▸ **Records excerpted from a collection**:
*-*-*

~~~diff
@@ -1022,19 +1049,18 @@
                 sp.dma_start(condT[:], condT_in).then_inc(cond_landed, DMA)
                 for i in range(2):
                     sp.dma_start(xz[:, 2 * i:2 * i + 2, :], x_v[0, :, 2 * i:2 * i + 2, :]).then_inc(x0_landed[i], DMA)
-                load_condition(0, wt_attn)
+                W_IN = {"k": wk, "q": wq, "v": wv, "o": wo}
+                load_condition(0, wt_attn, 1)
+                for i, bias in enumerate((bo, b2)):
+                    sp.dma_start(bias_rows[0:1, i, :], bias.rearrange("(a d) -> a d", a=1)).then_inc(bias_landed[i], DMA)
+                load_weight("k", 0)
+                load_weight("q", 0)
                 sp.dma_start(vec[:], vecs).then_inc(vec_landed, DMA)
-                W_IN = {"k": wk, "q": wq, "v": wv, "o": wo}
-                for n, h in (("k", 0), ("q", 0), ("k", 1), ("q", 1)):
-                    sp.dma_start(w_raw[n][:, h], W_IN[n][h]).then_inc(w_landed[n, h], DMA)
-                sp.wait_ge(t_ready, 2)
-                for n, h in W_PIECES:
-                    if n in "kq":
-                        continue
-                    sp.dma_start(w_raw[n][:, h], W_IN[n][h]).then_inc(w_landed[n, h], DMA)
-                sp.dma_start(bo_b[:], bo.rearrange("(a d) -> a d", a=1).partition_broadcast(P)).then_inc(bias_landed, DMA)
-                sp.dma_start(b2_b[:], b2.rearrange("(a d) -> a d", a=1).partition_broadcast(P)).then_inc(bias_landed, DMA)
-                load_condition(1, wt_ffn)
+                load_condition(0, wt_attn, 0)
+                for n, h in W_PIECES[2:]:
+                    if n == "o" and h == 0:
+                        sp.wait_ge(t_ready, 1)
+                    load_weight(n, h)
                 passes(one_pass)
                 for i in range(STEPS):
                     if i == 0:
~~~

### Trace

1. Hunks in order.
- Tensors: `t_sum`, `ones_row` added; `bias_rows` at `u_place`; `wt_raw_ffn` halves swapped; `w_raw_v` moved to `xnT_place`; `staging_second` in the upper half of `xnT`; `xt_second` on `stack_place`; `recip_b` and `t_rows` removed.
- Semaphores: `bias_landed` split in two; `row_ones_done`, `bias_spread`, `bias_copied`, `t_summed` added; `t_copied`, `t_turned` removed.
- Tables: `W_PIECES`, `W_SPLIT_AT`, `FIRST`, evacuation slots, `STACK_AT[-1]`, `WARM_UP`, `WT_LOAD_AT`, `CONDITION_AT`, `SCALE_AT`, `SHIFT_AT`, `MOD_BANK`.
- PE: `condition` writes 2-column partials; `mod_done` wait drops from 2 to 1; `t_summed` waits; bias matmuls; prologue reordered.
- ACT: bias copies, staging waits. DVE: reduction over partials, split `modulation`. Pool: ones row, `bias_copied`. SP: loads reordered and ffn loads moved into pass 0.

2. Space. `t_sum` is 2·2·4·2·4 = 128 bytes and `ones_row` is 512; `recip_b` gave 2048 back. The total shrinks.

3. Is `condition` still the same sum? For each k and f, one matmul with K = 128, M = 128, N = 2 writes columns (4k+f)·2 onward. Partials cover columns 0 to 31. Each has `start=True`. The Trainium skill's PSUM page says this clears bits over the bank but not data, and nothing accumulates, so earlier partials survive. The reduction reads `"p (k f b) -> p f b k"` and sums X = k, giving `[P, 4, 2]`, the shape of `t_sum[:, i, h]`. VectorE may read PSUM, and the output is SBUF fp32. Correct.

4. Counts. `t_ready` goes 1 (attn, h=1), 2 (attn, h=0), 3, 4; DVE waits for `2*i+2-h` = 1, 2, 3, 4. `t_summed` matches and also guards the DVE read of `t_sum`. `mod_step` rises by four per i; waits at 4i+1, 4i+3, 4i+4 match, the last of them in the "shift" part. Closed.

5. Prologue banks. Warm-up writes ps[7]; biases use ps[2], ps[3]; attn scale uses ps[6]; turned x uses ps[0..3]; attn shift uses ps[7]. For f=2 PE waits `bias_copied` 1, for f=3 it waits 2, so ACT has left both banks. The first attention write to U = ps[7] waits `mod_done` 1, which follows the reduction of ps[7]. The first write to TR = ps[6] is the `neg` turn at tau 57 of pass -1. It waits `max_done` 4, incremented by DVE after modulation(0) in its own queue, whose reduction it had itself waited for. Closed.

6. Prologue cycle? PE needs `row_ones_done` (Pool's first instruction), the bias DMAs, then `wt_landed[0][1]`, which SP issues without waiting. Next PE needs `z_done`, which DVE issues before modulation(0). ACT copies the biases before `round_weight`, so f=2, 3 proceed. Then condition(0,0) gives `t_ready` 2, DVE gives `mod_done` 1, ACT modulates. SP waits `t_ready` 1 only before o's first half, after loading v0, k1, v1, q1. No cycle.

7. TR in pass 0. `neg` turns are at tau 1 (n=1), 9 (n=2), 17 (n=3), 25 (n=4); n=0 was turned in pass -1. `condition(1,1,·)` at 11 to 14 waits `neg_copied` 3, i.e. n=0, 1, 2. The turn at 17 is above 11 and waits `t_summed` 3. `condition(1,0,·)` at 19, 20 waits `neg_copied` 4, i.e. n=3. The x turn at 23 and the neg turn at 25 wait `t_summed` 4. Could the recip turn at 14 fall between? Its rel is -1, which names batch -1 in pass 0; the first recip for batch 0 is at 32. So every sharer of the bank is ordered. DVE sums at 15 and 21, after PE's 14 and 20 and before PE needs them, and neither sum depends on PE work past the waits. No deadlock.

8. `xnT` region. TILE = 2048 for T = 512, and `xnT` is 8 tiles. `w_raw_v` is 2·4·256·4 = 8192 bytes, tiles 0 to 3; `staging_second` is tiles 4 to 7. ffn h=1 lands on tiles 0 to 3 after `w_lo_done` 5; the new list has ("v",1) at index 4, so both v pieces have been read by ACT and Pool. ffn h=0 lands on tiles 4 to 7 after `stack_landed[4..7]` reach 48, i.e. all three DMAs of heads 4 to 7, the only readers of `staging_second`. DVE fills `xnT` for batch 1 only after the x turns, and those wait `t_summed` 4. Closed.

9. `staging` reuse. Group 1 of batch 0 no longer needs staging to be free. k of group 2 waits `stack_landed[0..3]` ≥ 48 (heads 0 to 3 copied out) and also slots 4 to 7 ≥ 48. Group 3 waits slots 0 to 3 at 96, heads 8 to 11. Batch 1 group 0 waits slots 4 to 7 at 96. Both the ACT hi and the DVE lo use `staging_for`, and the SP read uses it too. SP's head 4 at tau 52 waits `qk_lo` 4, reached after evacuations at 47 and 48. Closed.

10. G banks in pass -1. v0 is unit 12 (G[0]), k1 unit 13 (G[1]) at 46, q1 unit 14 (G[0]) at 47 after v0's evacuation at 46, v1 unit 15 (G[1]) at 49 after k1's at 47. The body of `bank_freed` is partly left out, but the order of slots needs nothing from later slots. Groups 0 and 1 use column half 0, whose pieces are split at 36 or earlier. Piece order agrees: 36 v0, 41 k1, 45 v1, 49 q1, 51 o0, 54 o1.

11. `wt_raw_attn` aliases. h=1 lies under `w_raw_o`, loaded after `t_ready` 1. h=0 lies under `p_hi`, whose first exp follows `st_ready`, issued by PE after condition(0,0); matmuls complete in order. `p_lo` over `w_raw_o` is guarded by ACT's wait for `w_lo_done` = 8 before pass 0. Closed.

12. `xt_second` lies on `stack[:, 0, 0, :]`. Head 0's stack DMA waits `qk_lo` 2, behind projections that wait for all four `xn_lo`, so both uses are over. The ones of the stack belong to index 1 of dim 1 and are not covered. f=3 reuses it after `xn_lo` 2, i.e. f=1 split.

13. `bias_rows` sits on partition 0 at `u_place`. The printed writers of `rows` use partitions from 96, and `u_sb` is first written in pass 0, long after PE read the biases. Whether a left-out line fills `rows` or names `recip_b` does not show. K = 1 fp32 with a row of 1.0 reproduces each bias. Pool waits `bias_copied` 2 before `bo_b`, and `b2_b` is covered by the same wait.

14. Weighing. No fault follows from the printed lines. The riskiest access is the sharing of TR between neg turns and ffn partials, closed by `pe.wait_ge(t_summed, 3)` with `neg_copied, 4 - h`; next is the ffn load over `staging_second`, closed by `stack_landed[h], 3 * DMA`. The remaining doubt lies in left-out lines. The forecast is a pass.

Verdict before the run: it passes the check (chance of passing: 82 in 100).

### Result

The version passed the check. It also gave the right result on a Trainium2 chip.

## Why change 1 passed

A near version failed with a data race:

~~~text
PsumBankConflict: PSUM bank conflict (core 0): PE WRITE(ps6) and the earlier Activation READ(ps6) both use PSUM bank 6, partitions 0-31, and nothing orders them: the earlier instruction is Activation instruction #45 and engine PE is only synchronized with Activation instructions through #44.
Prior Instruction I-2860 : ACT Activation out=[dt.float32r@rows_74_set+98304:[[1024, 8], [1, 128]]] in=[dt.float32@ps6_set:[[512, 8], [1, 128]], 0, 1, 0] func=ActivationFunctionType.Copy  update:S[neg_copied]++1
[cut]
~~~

*-*-*

▸ **Exercise**: If a line in the records contains the word "reordered", copy it out.

▸ **Written reply**:
- PE: `condition` writes 2-column partials; `mod_done` wait drops from 2 to 1; `t_summed` waits; bias matmuls; prologue reordered.
- ACT: bias copies, staging waits. DVE: reduction over partials, split `modulation`. Pool: ones row, `bias_copied`. SP: loads reordered and ffn loads moved into pass 0.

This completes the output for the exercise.